The foundation of any successful serialization system lies in its design. Vesdo’s team of experts works closely with your organization to develop an optimal system architecture that aligns with your specific needs and operational goals. This involves analyzing your existing processes, identifying key requirements, and designing a system that integrates seamlessly with your current infrastructure. Whether you are looking to implement a full-scale serialization solution or upgrade your existing system, Vesdo ensures that the design is both scalable and future-proof, ready to adapt to evolving industry standards and technological advancements.
Selecting the right vendors is a crucial step in the serialization journey. Vesdo assists in this process through detailed Request for Information (RFI) and Request for Proposal (RFP) processes. We guide you in identifying potential vendors, evaluating their capabilities, and ensuring that their solutions meet your technical and operational requirements. Our vendor evaluation process is thorough and transparent, enabling you to make informed decisions that align with your long-term objectives.
A well-defined User Requirements Specification (URS) is essential to the success of any serialization project. Vesdo works with your team to develop a comprehensive URS that clearly outlines the functional, technical, and operational requirements of your serialization system. This document serves as a blueprint for system development, guiding both your internal teams and external vendors in the implementation process.
Compliance with regulatory standards is paramount in the pharmaceutical industry. Vesdo provides extensive support in the qualification and validation of your serialization system, ensuring that it meets all relevant regulatory requirements. From Installation Qualification (IQ) and Operational Qualification (OQ) to Performance Qualification (PQ), Vesdo ensures that your system is thoroughly tested and validated before it goes live, minimizing risks and ensuring smooth operation.
Before your serialization system is fully operational, it must undergo rigorous testing to verify that it functions as expected. Vesdo oversees User Acceptance Testing (UAT) and End-to-End Testing (E2E) processes, ensuring that all system components work together seamlessly. This testing phase is critical to identifying and resolving potential issues before they impact your production processes.

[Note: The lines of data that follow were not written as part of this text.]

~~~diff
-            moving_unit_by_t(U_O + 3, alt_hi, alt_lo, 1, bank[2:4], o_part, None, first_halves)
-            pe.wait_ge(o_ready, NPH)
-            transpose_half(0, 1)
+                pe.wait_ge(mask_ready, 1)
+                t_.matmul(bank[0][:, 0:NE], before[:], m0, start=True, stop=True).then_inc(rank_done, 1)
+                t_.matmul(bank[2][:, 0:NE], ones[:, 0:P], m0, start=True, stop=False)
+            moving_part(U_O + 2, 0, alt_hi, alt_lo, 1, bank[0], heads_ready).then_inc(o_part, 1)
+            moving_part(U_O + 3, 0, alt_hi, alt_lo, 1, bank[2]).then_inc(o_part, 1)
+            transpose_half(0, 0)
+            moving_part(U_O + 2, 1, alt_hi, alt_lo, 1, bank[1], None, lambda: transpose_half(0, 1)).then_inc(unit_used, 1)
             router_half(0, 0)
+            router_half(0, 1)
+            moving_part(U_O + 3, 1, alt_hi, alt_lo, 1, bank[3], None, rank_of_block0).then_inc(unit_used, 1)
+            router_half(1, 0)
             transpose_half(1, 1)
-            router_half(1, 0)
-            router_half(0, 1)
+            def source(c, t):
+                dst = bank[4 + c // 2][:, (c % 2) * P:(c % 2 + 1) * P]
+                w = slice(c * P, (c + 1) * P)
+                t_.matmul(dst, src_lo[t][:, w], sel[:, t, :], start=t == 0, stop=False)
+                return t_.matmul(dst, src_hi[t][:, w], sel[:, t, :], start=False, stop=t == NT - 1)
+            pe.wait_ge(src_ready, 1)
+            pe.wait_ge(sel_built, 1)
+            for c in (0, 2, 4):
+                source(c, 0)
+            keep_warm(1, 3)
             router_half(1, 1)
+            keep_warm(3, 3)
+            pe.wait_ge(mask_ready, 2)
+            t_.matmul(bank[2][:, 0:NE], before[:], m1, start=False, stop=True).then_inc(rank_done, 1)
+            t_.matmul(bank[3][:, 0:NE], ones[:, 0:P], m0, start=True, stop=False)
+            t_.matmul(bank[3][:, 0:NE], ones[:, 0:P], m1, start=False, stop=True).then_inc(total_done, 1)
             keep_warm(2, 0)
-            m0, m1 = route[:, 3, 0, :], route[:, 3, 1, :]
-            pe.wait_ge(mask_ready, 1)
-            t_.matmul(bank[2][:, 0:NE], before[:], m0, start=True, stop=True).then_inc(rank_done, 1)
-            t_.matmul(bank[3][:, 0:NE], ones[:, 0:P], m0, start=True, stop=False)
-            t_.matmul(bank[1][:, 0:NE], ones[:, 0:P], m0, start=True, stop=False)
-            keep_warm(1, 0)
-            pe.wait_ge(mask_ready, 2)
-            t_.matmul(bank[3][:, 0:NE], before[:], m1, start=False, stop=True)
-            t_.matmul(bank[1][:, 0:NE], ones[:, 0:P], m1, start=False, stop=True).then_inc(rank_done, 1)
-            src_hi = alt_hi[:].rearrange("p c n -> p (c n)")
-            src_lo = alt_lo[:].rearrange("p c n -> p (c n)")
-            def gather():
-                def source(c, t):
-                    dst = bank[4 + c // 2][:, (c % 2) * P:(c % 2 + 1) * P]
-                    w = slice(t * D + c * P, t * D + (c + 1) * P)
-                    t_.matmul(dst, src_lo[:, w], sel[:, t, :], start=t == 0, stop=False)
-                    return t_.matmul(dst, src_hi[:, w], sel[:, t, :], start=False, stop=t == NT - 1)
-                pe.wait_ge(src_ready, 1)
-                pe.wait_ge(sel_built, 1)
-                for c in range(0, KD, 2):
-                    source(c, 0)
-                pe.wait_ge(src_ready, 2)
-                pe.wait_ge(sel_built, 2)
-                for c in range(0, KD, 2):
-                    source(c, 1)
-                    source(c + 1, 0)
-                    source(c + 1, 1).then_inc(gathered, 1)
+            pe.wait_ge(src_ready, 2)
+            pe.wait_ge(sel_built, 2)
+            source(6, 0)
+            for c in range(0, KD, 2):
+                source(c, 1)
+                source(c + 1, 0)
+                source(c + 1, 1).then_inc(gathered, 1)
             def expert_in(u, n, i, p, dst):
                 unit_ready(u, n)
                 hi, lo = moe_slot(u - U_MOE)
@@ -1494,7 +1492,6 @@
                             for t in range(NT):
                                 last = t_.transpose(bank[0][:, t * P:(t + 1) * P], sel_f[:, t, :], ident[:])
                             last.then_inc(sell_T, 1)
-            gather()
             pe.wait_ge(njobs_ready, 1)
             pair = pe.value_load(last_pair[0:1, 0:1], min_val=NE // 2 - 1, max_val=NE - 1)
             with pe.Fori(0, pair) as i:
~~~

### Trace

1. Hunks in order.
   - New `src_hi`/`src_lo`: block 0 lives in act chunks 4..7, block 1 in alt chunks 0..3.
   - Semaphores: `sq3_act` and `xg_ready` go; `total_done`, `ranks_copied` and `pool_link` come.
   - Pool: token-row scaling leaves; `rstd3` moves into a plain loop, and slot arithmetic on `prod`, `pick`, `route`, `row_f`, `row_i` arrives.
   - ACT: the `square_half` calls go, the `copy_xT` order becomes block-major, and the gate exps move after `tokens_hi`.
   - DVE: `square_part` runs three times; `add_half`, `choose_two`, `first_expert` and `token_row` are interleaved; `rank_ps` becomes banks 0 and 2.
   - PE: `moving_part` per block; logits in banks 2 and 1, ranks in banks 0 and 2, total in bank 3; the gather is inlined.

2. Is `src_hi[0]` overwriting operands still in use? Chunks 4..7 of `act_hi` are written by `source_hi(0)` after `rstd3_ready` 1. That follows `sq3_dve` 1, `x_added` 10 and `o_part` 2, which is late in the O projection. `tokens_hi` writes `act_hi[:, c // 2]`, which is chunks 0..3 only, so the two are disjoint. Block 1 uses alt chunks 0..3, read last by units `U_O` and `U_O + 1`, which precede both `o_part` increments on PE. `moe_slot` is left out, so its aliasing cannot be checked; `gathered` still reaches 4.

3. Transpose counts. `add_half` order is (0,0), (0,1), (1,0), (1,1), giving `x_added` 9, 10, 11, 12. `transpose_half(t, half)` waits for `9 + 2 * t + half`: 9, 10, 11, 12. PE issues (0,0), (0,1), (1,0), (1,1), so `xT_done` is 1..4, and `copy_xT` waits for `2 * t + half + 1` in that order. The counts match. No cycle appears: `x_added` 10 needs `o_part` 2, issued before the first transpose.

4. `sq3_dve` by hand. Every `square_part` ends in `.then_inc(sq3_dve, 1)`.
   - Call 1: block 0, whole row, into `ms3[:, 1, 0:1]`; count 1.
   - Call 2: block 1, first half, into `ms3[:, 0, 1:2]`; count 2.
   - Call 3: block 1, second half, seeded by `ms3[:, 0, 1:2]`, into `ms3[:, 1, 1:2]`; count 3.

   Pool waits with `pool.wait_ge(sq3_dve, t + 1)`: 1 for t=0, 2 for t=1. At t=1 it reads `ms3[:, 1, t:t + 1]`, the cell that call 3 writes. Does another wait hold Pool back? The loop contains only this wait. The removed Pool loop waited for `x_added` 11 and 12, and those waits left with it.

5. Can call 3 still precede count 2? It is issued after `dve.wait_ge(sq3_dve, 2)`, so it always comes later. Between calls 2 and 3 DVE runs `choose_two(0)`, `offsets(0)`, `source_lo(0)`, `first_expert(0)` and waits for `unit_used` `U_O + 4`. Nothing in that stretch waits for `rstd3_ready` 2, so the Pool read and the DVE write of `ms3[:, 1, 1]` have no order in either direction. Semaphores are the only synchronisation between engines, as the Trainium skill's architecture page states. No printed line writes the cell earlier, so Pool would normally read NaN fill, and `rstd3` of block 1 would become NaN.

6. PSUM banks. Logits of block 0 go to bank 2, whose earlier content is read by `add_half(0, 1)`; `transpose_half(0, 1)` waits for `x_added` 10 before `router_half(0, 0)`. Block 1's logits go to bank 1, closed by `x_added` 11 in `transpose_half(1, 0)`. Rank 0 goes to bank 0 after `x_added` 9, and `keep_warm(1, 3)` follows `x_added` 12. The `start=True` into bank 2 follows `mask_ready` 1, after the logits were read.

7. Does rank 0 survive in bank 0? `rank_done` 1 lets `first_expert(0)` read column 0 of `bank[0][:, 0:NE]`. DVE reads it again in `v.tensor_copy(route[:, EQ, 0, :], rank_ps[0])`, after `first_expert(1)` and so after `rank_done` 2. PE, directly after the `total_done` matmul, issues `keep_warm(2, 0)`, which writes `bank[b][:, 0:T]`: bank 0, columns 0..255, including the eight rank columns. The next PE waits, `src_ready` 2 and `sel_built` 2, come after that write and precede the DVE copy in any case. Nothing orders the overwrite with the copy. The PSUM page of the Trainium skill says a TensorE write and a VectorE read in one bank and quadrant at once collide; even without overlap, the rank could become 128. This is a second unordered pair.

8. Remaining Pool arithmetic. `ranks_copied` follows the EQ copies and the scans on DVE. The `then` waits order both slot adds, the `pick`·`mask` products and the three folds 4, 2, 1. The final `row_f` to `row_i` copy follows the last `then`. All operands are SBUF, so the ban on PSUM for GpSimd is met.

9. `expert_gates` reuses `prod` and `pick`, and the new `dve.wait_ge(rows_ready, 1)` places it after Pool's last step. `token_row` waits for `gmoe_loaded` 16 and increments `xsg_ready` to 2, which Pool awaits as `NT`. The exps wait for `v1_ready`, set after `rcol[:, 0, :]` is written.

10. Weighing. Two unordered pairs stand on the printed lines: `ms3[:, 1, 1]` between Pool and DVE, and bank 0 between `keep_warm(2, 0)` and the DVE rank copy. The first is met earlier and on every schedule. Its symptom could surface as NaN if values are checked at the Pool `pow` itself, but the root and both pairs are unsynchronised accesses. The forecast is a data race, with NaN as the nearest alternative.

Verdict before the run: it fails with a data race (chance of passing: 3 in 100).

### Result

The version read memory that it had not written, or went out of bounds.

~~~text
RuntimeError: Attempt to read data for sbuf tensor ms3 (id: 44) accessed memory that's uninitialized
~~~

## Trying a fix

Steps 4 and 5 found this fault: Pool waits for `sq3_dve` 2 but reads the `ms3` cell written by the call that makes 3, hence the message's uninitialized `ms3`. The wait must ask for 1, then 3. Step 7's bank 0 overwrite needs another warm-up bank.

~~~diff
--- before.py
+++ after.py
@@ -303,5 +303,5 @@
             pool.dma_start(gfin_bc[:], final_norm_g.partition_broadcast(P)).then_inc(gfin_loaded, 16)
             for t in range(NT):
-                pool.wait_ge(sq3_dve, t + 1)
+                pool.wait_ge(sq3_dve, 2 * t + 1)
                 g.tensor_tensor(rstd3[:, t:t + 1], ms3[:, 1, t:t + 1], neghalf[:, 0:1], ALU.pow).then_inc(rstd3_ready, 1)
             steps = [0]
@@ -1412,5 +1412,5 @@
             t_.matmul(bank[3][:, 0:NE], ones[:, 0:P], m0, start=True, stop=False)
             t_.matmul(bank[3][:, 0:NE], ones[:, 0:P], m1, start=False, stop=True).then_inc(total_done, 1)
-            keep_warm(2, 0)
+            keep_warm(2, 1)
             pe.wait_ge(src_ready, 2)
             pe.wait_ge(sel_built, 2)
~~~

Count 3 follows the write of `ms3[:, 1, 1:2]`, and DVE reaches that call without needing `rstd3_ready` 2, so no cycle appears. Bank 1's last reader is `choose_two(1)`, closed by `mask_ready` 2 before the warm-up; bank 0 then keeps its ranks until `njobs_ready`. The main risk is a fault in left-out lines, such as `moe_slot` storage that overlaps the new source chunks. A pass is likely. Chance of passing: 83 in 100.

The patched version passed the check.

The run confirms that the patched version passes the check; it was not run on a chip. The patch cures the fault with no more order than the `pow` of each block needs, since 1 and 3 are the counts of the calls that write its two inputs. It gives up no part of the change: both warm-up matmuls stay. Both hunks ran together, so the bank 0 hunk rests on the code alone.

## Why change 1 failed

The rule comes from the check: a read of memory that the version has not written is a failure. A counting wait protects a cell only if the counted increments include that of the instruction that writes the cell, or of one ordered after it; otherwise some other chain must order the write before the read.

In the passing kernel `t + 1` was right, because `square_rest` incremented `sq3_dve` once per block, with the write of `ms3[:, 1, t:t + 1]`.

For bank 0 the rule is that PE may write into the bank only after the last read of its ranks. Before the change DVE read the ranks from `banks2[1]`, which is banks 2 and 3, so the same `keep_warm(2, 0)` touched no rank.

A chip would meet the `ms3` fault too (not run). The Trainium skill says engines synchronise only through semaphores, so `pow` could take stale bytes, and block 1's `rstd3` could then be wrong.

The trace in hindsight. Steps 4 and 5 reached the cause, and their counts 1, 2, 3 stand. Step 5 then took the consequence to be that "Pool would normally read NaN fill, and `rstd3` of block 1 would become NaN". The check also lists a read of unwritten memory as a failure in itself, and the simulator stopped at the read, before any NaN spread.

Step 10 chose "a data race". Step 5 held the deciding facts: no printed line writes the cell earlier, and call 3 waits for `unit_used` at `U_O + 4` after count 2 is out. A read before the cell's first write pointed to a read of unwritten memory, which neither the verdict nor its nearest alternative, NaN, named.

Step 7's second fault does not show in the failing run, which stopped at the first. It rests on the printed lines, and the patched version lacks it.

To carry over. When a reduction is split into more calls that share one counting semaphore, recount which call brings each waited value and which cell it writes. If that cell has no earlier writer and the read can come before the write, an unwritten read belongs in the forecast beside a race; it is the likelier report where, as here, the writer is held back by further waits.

Serialization often involves collaboration with various business partners, including suppliers, distributors, and regulatory authorities. Vesdo facilitates the onboarding of these partners, ensuring that all parties are aligned and that data exchange processes are smooth and compliant. We manage the integration of your serialization system with external systems, minimizing disruption and ensuring a cohesive operation.
The pharmaceutical industry is subject to stringent regulatory requirements, and serialization systems must comply with a range of international standards, including the EU Falsified Medicines Directive (FMD), the U.S. Drug Supply Chain Security Act (DSCSA), and other global regulations. Vesdo ensures that your serialization system is fully compliant with all applicable regulations, helping you avoid costly fines and ensuring uninterrupted market access.
Even after your serialization system is up and running, ongoing support is essential to maintain its efficiency and effectiveness. Vesdo provides continuous operational support, addressing any issues that arise and ensuring that your system remains up-to-date with the latest regulatory changes and technological advancements. Our support services are designed to minimize downtime and keep your operations running smoothly.
With a deep understanding of the pharmaceutical industry and extensive experience in serialization, Vesdo is your trusted partner in navigating the complexities of serialization implementation. Our comprehensive approach covers every aspect of the process, from system design and vendor selection to testing, validation, and ongoing support. By partnering with Vesdo, you gain access to a team of experts who are dedicated to ensuring the success of your serialization project, allowing you to focus on your core business while we handle the intricacies of serialization.